Pan-Seared Beef Tenderloin with Garlic Mushroom Butter
Tender beef tenderloin seared to perfection and finished in a rich garlic-mushroom butter sauce, perfect for a quick keto dinner. This american-inspired beef (low-carb) ready in about 30 minutes pairs beef tenderloin, butter, olive oil for a weeknight-friendly dinner that comes together with one pan and minimal cleanup. Each serving lands at about 226 calories and feeds 2, so it slots cleanly into a weekly meal plan and pairs well with a quick salad or grain on the side. Tap "Plan a meal with the AI" below to drop this recipe into your week and send the ingredients straight to Instacart. Nutrition values are approximate, calculated from USDA FoodData Central (fdc.nal.usda.gov) — verify against ingredient labels for any health-driven dietary plan.
Ingredients
- 6 oz beef tenderloin
- 1 tbsp butter
- 1 tsp olive oil
- 1 cup mushrooms
- 2 cloves garlic
- 1 tsp fresh thyme
- 1/4 tsp salt
- 1/8 tsp black pepper
Instructions
- Step 1: Pat the 6 oz beef tenderloin dry with paper towels and season evenly with 1/4 tsp salt and 1/8 tsp black pepper on both sides.
- Step 2: Heat 1 tsp olive oil and 1/2 tbsp butter in a large skillet over medium-high heat until butter foams.
- Step 3: Add the beef and sear for 3 minutes per side until golden brown, then transfer to a plate and rest.
- Step 4: Add the 1 cup sliced mushrooms to the skillet and cook for 4 minutes until they release liquid and brown slightly.
- Step 5: Add the 2 minced garlic cloves and 1 tsp fresh thyme, stirring for 1 minute until fragrant.
- Step 6: Return the beef to the skillet, reduce heat to medium, and cook for 2 minutes until warmed through, then slice and serve with the mushroom sauce.
Equipment for this recipe
Top-rated tools to make this recipe successfully.
Frequently asked questions
How long does Pan-Seared Beef Tenderloin with Garlic Mushroom Butter take to make?
Total time is about 30 minutes (15 min prep + 15 min cook). Most home cooks find this fits comfortably into a weeknight; double the batch on Sunday for two dinners.
How do I store leftover Pan-Seared Beef Tenderloin with Garlic Mushroom Butter?
Cool to room temperature within 2 hours, then store in an airtight container in the fridge for up to 4 days. Reheat covered in a 350°F oven for 10-12 minutes, or microwave at 70% power in 60-second bursts to keep beef tenderloin from drying out.
Can I substitute ingredients in Pan-Seared Beef Tenderloin with Garlic Mushroom Butter?
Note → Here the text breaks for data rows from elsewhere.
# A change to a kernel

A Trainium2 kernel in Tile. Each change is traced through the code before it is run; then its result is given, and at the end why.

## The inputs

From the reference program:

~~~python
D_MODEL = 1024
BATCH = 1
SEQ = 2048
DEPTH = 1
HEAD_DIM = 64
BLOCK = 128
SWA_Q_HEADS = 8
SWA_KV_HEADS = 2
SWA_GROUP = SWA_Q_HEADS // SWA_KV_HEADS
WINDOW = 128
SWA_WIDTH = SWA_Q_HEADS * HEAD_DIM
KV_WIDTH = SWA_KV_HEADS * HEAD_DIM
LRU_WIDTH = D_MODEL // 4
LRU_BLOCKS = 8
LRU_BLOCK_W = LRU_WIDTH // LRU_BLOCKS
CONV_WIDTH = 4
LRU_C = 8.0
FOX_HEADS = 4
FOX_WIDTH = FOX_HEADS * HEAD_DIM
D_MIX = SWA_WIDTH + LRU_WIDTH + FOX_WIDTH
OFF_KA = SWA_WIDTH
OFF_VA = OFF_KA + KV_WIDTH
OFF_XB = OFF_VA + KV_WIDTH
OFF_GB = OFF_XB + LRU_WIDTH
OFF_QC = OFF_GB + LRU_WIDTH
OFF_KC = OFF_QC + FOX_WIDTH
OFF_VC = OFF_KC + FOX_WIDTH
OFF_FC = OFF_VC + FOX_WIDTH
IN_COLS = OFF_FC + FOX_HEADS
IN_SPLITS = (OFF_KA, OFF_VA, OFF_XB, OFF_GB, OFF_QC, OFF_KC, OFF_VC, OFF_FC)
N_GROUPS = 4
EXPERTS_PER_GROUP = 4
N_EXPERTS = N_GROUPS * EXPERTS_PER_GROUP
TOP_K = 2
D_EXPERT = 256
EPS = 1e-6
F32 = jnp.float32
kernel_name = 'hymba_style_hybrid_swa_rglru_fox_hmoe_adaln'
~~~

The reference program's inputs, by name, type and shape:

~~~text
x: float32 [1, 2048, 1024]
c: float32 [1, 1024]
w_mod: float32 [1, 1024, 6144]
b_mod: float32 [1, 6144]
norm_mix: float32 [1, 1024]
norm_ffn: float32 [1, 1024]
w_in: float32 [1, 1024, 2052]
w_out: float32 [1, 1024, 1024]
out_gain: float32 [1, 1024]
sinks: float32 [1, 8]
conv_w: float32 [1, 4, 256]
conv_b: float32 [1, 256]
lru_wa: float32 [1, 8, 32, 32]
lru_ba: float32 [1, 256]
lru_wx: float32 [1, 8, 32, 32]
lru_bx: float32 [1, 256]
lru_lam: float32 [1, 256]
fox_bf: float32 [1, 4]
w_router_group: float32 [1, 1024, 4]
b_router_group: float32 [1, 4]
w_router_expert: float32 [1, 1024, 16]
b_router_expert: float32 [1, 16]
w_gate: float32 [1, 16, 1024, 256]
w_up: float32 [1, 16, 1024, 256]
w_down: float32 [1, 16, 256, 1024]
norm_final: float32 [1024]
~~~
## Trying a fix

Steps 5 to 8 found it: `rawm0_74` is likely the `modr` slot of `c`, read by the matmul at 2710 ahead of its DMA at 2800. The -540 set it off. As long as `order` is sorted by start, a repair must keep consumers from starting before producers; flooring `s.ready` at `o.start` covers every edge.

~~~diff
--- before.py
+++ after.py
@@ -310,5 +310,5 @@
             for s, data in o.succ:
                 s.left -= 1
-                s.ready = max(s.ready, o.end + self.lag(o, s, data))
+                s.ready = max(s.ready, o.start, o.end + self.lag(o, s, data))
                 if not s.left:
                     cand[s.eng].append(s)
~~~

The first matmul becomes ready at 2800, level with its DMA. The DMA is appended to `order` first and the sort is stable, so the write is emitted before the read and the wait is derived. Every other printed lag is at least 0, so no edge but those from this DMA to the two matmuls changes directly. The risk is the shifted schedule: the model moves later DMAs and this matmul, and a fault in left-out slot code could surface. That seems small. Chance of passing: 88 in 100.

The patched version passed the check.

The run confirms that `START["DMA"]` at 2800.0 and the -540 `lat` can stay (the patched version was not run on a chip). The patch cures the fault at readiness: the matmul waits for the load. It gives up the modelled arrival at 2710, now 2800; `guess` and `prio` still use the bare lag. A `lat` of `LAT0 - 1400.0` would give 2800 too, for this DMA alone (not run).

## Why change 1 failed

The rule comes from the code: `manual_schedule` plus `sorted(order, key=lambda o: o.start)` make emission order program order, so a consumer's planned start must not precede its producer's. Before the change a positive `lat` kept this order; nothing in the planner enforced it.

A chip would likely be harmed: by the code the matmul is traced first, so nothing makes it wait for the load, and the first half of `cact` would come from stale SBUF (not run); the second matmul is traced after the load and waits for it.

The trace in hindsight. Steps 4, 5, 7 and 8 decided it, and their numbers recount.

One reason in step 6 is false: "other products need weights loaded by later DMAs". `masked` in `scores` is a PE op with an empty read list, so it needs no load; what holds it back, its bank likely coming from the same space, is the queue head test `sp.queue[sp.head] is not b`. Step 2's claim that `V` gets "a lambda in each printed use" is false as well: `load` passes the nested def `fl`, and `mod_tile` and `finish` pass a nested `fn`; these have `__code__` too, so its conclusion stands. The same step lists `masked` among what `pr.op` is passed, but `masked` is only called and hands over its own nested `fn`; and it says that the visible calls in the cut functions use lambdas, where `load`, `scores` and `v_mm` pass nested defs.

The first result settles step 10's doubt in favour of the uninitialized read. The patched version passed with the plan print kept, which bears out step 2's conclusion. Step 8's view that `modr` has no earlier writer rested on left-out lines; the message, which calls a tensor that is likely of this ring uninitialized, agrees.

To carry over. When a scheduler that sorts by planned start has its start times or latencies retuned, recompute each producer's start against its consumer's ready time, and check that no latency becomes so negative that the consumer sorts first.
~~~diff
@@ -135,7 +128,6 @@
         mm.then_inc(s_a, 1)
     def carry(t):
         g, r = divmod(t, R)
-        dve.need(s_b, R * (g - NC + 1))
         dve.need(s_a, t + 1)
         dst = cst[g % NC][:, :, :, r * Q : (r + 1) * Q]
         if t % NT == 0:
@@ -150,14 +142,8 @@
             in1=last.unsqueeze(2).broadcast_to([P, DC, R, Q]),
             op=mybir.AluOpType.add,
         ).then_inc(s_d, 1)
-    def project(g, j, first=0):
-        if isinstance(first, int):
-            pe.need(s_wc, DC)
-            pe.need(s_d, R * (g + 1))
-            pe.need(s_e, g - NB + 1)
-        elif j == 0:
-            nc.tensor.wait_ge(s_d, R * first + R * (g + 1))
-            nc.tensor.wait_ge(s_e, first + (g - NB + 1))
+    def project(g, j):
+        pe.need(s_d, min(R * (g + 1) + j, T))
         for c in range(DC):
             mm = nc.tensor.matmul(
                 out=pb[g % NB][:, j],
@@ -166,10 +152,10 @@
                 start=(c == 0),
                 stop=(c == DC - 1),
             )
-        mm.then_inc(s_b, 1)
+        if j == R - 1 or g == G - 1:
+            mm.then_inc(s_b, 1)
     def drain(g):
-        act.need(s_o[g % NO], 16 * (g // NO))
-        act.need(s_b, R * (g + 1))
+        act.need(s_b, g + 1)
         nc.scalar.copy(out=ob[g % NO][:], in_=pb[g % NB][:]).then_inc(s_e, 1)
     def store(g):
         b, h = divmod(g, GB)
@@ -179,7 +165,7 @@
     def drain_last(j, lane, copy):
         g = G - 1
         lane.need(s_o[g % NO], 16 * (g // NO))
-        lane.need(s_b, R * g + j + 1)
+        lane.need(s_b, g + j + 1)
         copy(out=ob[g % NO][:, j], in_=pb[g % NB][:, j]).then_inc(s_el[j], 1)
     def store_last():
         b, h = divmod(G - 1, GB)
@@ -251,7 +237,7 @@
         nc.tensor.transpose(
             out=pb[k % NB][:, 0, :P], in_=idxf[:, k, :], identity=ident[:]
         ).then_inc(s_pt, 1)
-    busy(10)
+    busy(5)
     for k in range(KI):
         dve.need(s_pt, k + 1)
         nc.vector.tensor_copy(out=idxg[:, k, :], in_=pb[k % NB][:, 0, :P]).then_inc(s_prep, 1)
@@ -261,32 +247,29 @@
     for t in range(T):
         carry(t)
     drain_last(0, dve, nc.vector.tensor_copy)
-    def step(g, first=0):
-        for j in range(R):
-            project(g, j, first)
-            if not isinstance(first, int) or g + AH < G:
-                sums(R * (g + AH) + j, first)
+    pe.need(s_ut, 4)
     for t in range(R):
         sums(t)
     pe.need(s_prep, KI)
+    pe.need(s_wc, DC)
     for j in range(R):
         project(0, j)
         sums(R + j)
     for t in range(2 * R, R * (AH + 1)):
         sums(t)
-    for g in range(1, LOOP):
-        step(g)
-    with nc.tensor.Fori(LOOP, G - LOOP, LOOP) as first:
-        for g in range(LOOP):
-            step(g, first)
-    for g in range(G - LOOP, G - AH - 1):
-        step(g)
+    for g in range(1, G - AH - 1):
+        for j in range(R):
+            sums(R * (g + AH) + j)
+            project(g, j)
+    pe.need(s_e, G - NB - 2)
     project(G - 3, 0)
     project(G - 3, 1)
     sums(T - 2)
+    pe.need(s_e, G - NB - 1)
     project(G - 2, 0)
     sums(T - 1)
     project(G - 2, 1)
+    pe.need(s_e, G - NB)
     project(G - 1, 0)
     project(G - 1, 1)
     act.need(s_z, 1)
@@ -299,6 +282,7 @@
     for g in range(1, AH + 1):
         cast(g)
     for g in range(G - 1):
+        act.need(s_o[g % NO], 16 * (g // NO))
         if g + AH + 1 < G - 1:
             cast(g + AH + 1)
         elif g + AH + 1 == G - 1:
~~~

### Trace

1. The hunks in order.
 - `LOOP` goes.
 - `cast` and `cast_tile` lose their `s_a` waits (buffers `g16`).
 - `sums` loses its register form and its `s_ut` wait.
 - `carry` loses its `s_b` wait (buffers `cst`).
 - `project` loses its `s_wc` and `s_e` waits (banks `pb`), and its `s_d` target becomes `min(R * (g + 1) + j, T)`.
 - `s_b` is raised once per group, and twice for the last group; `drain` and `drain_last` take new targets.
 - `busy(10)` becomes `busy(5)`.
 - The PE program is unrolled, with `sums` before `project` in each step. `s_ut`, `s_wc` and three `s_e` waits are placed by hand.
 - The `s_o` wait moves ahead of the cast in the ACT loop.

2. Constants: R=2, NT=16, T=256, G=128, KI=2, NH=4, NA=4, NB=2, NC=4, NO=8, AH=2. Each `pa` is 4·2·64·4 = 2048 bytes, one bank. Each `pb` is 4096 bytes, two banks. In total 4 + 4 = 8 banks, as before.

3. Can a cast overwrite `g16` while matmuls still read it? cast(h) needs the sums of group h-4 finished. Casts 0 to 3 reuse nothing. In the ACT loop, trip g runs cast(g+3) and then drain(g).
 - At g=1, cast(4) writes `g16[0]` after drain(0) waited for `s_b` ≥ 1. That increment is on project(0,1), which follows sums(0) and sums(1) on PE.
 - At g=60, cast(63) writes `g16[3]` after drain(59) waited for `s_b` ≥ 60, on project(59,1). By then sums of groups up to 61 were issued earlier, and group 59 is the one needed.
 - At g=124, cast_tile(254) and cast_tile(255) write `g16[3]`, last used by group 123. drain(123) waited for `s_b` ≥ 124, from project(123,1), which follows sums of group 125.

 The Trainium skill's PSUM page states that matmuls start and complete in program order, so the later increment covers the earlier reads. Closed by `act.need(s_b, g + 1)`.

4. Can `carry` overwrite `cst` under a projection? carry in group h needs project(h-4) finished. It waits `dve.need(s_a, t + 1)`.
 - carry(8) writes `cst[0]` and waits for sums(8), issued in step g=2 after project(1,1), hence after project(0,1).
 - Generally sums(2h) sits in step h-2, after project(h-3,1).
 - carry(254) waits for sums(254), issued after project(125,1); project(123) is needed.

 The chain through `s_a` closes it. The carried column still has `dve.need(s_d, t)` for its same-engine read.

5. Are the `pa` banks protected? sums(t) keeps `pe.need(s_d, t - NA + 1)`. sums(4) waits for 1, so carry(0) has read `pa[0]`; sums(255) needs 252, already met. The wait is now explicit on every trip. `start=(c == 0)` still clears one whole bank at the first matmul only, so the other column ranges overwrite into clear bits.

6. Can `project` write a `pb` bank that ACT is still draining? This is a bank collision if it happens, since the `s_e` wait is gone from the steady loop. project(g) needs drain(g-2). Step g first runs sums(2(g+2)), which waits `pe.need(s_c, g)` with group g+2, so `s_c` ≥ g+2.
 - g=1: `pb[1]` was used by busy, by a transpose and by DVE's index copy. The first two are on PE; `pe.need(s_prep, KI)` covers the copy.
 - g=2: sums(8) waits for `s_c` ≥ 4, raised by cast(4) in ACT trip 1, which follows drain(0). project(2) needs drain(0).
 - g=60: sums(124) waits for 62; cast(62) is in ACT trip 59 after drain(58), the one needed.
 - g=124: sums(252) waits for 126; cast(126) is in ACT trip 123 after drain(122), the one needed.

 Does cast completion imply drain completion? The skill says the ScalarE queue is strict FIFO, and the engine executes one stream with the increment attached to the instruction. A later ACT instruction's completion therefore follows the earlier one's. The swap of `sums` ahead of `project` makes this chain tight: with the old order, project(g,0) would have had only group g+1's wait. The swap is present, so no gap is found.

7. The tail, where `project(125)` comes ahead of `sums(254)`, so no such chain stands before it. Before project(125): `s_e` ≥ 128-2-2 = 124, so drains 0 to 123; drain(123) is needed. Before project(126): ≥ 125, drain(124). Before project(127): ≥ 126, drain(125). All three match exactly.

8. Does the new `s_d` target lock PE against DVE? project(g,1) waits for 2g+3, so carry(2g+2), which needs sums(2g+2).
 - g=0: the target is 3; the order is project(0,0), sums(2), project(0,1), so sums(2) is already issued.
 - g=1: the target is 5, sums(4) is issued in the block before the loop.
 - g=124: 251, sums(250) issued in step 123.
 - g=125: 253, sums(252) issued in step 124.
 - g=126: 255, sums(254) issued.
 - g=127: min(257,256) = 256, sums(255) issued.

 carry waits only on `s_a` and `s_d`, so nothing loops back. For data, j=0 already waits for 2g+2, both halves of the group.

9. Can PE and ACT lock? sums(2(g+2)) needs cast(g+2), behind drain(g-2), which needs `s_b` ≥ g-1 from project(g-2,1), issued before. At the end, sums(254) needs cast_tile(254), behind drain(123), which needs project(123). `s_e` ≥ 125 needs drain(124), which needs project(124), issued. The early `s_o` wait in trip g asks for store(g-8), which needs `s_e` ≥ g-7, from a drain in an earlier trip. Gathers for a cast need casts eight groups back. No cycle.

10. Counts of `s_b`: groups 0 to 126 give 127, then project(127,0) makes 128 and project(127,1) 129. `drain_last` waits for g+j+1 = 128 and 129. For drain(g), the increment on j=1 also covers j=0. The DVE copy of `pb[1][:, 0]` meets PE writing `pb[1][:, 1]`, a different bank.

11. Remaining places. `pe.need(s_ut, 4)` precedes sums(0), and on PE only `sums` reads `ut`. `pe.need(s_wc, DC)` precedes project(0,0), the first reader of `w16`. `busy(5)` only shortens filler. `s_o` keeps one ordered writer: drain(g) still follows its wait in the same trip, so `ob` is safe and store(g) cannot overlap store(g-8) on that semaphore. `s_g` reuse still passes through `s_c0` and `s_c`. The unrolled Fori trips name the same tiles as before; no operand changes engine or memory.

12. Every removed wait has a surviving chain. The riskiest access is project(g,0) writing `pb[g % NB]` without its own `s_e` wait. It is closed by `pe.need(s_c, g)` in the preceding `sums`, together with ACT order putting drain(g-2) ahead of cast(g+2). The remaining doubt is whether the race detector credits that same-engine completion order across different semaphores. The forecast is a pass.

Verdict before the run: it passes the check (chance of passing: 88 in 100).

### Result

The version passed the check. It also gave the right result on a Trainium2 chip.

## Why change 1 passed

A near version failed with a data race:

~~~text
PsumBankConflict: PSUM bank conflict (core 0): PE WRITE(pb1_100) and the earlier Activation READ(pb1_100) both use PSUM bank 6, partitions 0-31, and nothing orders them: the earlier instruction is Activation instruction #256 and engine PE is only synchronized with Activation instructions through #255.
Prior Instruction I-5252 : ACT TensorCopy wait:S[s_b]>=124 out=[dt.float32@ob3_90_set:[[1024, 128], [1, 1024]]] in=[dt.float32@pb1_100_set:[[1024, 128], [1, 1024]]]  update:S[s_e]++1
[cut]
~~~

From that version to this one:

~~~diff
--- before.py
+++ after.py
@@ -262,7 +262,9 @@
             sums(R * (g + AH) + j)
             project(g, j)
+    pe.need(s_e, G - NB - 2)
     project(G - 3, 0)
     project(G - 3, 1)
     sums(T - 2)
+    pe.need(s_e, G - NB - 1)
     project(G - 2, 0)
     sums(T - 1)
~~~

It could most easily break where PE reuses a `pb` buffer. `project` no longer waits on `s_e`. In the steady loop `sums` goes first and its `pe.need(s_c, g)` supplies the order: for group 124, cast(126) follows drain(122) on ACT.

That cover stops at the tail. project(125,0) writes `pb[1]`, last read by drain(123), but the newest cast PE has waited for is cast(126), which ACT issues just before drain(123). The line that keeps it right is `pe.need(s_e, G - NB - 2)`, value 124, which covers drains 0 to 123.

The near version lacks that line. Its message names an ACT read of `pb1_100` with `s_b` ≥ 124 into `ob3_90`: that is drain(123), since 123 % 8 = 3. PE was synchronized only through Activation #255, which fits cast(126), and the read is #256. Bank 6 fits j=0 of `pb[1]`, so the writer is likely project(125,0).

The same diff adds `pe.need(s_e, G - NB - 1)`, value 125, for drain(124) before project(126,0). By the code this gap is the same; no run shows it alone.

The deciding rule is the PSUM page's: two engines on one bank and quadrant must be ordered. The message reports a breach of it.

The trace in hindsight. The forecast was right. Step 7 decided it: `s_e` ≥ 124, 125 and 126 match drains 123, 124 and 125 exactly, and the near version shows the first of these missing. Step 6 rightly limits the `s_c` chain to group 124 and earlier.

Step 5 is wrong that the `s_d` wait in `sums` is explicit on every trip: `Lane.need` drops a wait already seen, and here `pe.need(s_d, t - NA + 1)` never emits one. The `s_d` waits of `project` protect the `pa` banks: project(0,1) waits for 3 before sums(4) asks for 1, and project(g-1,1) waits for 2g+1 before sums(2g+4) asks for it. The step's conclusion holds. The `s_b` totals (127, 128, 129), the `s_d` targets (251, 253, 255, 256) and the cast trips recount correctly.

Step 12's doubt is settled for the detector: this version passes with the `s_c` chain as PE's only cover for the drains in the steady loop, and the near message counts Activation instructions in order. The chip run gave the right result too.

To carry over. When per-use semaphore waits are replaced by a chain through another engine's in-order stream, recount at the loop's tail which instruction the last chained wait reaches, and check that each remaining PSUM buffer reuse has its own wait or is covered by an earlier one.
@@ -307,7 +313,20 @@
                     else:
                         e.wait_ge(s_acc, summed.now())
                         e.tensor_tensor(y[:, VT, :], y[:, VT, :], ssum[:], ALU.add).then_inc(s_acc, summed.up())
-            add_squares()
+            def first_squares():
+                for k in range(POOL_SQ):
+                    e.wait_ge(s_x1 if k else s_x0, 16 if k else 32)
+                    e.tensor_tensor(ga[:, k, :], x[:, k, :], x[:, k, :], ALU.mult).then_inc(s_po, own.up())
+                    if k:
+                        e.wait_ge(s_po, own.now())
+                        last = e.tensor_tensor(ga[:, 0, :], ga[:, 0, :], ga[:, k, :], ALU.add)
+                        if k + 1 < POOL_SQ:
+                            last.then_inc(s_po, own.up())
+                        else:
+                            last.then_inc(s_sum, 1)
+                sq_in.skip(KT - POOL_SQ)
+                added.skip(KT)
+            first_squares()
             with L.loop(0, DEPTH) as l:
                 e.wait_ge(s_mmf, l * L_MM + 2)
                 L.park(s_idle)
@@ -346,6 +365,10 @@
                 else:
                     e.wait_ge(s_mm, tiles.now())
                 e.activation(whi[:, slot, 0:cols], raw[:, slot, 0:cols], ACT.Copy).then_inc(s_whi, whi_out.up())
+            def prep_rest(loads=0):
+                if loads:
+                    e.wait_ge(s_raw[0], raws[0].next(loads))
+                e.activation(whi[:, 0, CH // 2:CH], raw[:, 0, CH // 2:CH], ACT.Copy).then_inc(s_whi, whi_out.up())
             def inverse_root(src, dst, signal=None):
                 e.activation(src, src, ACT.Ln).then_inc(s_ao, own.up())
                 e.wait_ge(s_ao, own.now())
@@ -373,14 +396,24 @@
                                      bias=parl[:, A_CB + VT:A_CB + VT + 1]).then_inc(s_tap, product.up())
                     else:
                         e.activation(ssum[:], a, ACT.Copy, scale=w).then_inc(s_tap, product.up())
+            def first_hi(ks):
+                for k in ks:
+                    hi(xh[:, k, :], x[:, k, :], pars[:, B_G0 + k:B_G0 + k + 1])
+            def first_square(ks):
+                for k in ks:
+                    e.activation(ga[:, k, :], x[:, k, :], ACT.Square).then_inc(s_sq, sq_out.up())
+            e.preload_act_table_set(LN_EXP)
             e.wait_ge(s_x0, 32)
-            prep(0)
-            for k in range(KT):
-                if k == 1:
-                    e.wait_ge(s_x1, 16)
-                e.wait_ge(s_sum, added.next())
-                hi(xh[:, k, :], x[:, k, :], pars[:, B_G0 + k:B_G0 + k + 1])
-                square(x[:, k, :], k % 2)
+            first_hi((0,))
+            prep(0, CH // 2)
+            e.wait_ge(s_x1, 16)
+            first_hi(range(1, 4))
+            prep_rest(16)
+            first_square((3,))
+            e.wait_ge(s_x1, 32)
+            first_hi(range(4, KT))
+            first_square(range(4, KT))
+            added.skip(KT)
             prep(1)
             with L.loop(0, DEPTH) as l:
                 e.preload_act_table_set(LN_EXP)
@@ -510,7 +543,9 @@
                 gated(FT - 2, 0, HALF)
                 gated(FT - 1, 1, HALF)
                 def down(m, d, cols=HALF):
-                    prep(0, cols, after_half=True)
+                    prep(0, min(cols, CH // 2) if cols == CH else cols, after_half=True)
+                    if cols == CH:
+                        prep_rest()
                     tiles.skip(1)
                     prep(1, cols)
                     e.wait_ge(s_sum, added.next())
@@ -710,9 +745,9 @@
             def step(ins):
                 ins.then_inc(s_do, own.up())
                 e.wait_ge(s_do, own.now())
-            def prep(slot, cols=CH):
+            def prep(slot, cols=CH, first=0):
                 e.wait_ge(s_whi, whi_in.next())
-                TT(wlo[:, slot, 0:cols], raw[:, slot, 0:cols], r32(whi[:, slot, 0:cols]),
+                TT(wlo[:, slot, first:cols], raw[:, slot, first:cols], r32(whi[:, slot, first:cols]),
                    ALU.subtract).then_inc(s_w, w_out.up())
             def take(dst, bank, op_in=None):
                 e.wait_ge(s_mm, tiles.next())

Yes — most ingredients in this recipe have flexible swaps. For oil, use any neutral high-smoke-point oil (avocado, grapeseed, refined coconut). For aromatics, dried herbs at ⅓ the volume of fresh work in a pinch. The full ingredient list is shoppable on Instacart so you can see substitutes in real time.
How do I scale Pan-Seared Beef Tenderloin with Garlic Mushroom Butter for a different number of people?
The recipe is written for 2 servings. Multiply each ingredient by (your serving target / 2). Cook time stays roughly the same up to 2x; for 3-4x batches, switch from a skillet to a sheet pan or stockpot so the food isn't crowded — overcrowding steams instead of browns.
Is Pan-Seared Beef Tenderloin with Garlic Mushroom Butter low-carb?
Yes — this recipe is tagged low-carb based on its ingredient list. Always cross-check labels for packaged ingredients (sauces, broths, condiments) since formulations vary by brand.
What others are saying
- ★★★★★
Restaurant quality! Can't believe how easy this was.
- ★★★★★
The aroma while cooking this was absolutely heavenly.